JPG to PNG Converter
Drop a JPG, get a clean PNG. Lossless re-save, private by default, no uploads.
Drop your JPG file here
Converts to .png — stays on your device
Why convert JPG to PNG?
- Importing photos into Photoshop, Affinity Photo, or GIMP and wanting a lossless starting point before multiple edits.
- Placing reference images in Figma, Sketch, or Adobe XD mockups without JPEG compression artifacts showing at zoom.
- Embedding high-quality photos in PowerPoint or Keynote decks that will be projected at conference scale.
- Preparing artwork for print-on-demand services like Printful or Redbubble that require PNG uploads.
- Screenshots captured as JPG (via some phones or apps) that you want to mark up losslessly in Snagit or Skitch.
- Converting stock photos into a format your design system's asset pipeline expects.
How our converter works
The JPG is decoded by your browser and written out as a lossless PNG on an in-memory Canvas.
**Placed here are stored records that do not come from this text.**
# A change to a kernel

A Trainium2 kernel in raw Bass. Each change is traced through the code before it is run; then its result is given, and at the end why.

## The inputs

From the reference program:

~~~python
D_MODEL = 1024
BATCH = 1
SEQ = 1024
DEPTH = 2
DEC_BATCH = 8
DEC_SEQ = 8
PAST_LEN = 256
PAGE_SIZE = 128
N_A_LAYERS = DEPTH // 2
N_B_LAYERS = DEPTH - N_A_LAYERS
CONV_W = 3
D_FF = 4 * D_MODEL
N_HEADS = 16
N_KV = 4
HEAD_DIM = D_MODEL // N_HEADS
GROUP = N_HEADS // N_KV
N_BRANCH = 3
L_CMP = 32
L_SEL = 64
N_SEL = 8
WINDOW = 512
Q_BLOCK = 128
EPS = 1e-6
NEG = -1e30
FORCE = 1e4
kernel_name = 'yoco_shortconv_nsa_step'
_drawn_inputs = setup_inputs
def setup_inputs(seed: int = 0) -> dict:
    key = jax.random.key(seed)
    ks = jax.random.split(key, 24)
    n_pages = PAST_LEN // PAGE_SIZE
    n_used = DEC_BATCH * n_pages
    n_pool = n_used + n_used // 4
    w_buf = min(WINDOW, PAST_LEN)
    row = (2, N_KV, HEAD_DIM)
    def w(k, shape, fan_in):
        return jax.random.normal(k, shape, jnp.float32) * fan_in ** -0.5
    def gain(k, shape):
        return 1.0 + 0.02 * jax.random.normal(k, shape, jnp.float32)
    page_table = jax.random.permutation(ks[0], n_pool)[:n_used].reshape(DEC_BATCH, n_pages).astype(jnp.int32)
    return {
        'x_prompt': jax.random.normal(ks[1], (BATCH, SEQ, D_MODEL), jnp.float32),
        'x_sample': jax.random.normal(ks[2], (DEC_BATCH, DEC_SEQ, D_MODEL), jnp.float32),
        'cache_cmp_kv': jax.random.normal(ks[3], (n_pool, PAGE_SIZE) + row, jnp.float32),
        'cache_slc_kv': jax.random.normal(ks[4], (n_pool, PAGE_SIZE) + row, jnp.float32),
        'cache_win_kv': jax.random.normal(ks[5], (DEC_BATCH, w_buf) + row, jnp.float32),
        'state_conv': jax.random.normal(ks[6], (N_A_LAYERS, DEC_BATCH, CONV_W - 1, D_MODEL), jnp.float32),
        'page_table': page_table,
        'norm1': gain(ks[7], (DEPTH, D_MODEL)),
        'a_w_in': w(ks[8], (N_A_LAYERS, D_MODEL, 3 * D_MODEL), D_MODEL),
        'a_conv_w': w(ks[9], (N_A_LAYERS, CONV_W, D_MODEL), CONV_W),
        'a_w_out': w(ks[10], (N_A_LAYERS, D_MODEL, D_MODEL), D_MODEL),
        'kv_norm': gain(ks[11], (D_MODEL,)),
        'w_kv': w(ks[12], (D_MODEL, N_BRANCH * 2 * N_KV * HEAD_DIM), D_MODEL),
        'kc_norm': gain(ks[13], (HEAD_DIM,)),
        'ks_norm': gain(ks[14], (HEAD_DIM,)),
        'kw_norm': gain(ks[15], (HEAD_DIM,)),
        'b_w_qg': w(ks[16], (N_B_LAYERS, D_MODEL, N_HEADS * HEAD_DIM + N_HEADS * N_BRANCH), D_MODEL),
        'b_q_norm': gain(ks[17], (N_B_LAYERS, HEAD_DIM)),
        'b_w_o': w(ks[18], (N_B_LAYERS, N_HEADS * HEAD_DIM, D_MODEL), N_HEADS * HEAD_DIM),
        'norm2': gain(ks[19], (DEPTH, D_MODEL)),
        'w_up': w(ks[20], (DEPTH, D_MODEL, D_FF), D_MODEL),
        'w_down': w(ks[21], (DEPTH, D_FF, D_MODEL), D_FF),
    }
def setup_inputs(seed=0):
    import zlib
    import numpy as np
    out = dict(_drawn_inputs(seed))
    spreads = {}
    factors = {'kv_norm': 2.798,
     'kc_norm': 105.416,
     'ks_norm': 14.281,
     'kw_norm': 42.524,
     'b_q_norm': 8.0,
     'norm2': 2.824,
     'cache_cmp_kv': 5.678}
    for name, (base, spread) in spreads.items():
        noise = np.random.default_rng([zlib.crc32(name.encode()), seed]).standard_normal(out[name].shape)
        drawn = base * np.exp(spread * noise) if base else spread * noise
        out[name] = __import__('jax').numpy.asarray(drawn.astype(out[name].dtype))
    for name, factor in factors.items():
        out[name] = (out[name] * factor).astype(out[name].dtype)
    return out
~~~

No network round trip, no temporary upload, no server log. That matters for photographers handing off drafts, agencies routing client assets, and anyone under an NDA — the file never leaves the tab.
JPG vs PNG — what's the difference?
| Feature | JPG | PNG |
|---|---|---|
| Compression | Lossy — re-saving degrades | Lossless — safe to re-save forever |
| File size | Small | Larger, often by 3–10× |
| Transparency | None | Full alpha channel |
| Color fidelity | 8-bit, chroma-subsampled | 24-bit true color, optional alpha |
| Best for | Photos, sharing, web | Editing, design work, print prep |
Frequently asked questions
Will converting JPG to PNG restore the quality I lost?
No. The JPG's compression is baked in — converting to PNG preserves whatever's already there but can't recover lost detail. The benefit is that further edits won't compound the loss.
Why is my PNG file so much bigger than the JPG?
PNG is lossless. Every pixel is stored exactly. Photographs with lots of detail and color gradients compress poorly in PNG — that's normal, not a bug.
When is converting JPG to PNG actually worth it?
When you're about to edit the image multiple times (each JPG save loses more quality), when you need transparency support for later compositing, or when a target platform specifically requires PNG.
Does my JPG's EXIF data carry over?
No. PNG doesn't support EXIF the same way JPG does. Camera metadata, GPS tags, and shooting info are dropped. Strip-before-share is often a feature, not a bug.
Can I convert multiple JPGs at once?
Yes. Drop or select several files and they convert in sequence. Over three files and a ZIP is offered for download.
Is the conversion reversible?
You can convert the PNG back to JPG later, but each JPG re-save introduces new compression. Keep the PNG as your editing master and export JPGs from it when needed.
About the JPG format
JPG (or JPEG) has been the default photo format since 1992. It achieves small file sizes through lossy compression tuned for human vision — our eyes are more sensitive to brightness than color, so JPG throws away color detail we won't miss. The downside is that each re-save compounds the loss, and there's no support for transparency. For any workflow involving multiple edits, compositing, or alpha channels, PNG is the better working format — convert once, edit freely, export back to JPG only at the end.